### What the task requires:
In the entries that follow, how many lines contain "rearrange"? Please reply with only the number.
* * * *
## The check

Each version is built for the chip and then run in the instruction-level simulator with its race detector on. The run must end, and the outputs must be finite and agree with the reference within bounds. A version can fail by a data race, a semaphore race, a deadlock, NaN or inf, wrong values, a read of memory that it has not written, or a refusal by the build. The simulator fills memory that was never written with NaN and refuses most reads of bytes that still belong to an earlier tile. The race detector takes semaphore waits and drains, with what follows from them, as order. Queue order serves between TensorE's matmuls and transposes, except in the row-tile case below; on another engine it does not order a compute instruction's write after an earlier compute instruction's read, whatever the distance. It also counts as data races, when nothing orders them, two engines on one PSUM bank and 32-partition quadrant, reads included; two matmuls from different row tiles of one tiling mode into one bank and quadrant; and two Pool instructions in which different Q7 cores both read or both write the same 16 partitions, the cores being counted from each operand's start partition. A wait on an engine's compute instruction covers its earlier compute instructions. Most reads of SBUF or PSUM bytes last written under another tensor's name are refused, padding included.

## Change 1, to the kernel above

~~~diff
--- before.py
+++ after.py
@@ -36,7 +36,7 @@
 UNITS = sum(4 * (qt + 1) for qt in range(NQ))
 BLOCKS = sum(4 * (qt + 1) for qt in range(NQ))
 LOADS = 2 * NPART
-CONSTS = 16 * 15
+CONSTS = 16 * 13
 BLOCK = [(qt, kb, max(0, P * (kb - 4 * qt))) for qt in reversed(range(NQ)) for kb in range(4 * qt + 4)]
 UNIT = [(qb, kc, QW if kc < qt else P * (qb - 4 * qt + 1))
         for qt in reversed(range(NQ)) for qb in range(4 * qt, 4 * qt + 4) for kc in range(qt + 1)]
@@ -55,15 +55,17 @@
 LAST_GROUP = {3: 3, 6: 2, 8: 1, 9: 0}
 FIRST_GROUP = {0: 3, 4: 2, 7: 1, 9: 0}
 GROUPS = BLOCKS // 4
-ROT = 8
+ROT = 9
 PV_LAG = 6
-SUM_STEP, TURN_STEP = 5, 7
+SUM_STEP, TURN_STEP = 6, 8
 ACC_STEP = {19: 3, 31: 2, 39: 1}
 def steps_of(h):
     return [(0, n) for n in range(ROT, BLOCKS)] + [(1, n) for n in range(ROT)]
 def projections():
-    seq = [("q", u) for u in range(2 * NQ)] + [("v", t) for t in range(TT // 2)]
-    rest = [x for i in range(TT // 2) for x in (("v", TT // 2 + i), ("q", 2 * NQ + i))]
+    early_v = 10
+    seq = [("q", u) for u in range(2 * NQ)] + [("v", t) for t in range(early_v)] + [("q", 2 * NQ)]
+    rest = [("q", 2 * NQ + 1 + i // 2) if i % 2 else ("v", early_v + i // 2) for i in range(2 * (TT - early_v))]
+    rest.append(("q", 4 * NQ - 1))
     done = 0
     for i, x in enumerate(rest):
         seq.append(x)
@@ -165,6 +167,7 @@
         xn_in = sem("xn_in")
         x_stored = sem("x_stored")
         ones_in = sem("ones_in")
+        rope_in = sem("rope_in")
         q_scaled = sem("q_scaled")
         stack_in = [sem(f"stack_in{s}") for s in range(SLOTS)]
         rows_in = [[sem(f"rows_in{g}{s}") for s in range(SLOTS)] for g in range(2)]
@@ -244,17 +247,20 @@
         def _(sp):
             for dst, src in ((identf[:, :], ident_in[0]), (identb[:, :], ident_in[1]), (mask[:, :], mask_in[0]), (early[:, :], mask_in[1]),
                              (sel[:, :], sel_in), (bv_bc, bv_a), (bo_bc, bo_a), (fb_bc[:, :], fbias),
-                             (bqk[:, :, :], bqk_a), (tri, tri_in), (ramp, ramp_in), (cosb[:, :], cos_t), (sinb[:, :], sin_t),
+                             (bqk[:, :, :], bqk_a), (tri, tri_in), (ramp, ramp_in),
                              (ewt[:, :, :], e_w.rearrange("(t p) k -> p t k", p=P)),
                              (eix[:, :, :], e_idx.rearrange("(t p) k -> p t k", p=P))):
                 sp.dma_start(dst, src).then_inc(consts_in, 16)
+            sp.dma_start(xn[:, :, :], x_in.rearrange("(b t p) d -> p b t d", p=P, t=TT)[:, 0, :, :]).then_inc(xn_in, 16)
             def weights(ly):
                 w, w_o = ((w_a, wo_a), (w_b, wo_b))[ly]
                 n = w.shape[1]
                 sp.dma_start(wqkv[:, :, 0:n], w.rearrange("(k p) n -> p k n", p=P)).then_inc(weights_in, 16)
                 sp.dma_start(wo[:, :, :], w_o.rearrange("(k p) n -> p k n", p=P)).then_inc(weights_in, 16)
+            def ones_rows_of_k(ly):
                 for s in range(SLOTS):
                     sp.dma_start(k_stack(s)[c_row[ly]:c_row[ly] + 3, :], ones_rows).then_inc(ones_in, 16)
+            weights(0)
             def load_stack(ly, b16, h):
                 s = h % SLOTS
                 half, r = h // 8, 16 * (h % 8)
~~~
* * * *
### Written response:
5